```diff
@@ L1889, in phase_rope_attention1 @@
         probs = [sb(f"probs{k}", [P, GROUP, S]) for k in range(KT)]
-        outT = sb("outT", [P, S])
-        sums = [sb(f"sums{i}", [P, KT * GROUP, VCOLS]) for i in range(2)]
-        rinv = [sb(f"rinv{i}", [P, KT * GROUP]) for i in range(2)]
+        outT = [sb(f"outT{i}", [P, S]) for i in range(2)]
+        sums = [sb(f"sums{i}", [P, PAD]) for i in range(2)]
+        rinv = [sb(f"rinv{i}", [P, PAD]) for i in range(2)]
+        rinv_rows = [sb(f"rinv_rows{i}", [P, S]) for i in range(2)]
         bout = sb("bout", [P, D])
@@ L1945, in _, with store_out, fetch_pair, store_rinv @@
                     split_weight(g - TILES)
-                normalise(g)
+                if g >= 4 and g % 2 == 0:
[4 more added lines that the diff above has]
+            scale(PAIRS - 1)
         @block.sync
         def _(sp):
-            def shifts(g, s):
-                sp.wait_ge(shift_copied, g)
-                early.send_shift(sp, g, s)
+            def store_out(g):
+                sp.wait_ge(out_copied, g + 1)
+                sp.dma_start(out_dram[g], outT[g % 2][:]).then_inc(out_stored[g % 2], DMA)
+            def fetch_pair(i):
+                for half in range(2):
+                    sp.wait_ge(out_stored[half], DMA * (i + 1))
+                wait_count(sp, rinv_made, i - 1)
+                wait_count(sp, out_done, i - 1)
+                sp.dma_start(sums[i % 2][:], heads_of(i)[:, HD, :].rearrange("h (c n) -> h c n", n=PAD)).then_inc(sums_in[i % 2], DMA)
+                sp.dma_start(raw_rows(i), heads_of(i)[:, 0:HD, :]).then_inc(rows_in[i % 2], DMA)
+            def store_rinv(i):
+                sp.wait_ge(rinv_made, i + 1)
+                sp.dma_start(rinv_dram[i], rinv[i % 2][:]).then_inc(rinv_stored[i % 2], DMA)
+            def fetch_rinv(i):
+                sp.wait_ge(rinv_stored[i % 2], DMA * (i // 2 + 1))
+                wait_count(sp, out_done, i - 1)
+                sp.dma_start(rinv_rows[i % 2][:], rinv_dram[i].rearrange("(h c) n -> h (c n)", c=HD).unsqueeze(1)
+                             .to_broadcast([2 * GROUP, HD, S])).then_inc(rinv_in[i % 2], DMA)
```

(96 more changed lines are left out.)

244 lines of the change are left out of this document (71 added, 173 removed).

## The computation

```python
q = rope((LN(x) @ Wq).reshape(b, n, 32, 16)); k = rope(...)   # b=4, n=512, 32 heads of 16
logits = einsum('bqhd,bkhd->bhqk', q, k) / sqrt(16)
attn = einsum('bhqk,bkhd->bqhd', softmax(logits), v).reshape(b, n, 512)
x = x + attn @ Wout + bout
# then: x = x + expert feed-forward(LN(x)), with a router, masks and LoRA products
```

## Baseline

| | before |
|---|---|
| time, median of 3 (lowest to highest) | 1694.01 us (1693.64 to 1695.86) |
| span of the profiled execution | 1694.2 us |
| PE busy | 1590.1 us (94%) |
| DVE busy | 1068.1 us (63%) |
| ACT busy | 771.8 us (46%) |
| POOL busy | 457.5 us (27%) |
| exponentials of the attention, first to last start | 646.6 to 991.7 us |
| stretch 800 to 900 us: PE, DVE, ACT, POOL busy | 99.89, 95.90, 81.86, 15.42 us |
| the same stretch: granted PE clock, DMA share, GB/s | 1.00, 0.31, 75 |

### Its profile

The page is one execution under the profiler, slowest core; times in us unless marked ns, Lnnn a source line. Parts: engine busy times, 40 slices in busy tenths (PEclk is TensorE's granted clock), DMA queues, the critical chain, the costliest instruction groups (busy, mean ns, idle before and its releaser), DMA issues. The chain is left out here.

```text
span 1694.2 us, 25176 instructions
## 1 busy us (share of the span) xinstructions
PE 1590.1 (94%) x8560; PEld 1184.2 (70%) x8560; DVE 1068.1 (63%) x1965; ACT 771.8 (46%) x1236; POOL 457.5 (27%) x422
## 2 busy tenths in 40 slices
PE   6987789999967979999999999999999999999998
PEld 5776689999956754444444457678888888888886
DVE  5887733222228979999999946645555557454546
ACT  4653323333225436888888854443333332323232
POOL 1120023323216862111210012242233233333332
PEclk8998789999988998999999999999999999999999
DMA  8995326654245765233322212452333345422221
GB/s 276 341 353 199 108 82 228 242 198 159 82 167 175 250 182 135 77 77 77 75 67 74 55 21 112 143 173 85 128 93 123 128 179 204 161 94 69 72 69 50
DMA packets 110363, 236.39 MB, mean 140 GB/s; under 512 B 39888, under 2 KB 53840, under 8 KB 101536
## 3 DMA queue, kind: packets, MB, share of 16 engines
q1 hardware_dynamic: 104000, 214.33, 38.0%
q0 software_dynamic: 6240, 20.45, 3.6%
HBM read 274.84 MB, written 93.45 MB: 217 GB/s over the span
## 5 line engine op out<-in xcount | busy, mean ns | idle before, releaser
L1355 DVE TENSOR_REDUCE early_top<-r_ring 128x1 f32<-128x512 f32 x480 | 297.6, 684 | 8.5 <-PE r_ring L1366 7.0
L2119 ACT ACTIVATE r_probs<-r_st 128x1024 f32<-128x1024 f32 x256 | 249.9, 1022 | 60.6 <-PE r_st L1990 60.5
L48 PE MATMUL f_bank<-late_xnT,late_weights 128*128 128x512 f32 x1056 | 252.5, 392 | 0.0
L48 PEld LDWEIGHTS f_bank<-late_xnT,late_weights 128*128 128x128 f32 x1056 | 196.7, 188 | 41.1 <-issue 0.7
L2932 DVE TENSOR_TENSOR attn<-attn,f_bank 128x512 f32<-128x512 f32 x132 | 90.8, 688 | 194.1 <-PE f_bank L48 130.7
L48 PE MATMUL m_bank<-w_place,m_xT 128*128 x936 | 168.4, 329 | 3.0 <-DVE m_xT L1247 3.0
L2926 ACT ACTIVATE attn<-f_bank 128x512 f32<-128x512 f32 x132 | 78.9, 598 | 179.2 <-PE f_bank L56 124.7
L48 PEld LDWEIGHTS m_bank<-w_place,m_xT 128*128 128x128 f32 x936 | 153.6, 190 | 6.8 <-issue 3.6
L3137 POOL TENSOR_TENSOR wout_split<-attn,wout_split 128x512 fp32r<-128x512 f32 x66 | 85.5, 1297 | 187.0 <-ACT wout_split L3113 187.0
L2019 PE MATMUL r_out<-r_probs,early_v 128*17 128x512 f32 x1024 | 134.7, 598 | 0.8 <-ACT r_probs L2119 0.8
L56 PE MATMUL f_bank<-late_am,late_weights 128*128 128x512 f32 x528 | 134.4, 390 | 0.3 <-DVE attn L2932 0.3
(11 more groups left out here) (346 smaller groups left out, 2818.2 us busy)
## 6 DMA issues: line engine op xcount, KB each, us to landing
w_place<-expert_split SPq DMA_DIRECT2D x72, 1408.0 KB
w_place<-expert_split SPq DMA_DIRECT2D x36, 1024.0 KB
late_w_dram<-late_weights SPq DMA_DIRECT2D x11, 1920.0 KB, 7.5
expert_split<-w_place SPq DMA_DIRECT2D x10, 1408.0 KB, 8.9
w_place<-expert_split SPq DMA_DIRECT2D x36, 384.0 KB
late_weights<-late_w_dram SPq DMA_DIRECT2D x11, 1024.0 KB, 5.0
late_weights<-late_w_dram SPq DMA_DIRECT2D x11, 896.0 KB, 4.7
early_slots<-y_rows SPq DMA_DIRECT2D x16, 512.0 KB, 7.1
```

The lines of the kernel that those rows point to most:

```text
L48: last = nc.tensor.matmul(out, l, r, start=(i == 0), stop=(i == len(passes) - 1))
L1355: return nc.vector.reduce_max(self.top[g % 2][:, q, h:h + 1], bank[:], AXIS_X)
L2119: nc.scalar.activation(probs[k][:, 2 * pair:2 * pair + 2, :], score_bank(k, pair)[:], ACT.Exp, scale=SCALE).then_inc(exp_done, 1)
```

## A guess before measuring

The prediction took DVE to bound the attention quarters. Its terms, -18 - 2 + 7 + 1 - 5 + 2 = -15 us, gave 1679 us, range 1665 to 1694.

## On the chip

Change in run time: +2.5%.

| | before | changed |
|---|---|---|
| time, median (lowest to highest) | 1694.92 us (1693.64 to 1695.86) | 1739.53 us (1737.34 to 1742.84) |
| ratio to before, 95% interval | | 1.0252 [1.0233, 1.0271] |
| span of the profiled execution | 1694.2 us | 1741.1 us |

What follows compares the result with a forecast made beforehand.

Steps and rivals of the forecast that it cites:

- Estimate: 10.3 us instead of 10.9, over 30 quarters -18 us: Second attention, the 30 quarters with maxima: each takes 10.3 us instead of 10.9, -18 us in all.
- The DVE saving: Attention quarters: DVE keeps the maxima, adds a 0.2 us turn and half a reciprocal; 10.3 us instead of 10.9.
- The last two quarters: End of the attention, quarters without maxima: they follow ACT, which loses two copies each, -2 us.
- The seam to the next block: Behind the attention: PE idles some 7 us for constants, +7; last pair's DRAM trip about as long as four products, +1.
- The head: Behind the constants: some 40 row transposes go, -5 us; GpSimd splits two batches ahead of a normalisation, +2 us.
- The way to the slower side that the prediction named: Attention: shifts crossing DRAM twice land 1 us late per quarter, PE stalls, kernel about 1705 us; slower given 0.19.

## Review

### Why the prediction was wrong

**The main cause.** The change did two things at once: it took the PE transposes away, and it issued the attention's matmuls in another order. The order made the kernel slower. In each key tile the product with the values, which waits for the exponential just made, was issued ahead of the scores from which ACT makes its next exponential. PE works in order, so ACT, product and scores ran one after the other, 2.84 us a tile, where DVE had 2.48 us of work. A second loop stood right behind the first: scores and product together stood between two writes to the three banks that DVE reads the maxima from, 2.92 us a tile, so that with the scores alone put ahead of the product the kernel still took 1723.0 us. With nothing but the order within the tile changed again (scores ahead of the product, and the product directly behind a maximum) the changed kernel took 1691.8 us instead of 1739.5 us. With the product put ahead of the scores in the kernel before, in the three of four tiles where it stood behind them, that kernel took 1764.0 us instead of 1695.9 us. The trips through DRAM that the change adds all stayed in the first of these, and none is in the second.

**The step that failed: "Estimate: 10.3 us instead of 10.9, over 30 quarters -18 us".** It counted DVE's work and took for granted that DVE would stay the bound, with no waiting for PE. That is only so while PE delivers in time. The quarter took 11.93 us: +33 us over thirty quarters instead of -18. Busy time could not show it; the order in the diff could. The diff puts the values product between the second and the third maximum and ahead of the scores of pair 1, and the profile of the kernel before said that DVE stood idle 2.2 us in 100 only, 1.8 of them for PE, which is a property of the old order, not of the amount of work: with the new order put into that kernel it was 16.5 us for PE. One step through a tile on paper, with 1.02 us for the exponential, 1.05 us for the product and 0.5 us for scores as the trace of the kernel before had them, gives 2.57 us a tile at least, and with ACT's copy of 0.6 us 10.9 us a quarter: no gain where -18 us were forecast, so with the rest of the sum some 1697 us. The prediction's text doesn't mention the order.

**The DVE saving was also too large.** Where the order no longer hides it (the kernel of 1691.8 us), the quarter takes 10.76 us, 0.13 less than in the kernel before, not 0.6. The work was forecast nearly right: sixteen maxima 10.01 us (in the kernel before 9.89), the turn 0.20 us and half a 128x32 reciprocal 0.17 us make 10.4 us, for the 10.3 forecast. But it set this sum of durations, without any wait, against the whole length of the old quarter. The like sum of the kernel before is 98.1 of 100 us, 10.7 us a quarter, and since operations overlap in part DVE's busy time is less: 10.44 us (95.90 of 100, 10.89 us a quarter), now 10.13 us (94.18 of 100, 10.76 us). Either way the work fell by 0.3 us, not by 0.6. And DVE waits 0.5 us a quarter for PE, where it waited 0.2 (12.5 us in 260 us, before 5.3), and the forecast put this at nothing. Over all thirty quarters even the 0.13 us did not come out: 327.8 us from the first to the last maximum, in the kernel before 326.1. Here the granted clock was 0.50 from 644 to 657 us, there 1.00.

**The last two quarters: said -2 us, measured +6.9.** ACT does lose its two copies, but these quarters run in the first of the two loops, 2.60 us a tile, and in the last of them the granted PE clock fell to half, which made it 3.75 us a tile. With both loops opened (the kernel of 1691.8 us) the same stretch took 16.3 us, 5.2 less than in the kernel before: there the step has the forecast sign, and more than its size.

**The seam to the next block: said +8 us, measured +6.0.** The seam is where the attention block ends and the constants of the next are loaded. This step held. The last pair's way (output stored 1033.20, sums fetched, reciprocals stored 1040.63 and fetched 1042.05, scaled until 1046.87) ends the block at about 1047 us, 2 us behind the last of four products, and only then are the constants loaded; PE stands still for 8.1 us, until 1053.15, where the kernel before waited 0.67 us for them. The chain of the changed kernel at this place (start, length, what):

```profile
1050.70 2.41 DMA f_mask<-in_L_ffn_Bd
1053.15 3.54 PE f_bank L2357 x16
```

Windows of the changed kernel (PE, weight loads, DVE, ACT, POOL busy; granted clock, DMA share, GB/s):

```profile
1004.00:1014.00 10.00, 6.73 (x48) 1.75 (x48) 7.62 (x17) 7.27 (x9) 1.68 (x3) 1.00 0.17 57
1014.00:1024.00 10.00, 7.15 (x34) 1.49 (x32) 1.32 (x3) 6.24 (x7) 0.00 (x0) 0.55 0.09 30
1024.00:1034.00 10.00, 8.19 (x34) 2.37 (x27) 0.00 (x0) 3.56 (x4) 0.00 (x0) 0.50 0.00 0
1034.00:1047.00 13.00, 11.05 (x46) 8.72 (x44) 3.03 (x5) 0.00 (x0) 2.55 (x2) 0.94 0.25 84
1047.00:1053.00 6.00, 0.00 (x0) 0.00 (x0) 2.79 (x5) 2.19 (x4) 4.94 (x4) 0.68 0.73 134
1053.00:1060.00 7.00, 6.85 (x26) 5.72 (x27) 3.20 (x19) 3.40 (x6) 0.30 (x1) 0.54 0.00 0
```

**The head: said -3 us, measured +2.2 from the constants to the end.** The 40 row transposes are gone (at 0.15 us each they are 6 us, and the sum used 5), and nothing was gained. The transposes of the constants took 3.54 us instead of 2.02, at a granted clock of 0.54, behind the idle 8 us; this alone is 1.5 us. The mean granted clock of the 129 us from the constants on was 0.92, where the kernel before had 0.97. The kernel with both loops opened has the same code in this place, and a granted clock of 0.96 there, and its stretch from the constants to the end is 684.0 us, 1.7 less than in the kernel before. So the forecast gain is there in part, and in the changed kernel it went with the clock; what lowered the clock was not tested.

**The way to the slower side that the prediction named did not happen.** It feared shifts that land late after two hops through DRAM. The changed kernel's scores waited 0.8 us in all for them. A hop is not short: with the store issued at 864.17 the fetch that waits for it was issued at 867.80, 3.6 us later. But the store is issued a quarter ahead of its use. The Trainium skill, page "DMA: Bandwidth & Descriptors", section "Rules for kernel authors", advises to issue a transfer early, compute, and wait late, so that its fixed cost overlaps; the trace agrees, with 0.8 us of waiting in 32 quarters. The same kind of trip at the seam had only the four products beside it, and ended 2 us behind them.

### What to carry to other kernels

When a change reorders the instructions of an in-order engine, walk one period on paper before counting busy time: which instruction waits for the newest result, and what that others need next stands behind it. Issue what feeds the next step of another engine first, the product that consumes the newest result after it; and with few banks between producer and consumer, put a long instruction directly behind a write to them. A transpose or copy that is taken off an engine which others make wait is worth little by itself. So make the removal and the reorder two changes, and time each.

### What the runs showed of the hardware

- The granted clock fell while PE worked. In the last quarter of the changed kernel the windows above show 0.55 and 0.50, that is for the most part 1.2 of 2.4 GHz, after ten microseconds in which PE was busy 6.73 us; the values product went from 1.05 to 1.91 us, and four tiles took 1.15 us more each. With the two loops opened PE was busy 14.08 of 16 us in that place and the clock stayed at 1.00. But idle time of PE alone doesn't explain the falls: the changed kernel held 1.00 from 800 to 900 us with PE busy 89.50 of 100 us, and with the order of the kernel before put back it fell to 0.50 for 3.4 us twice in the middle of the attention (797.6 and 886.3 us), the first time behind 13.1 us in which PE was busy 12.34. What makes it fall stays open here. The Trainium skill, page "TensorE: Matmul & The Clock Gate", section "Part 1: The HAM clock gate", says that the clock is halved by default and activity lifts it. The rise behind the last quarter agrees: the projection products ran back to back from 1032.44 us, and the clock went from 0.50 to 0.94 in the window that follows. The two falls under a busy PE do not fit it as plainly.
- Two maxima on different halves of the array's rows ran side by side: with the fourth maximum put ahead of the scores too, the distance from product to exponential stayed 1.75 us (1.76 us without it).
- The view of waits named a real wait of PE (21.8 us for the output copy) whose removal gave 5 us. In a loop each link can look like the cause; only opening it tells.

────────────────

What you will do:
Nothing beyond a number is expected: count the lines of the material that hold the string "einsum".

Exercise result:
2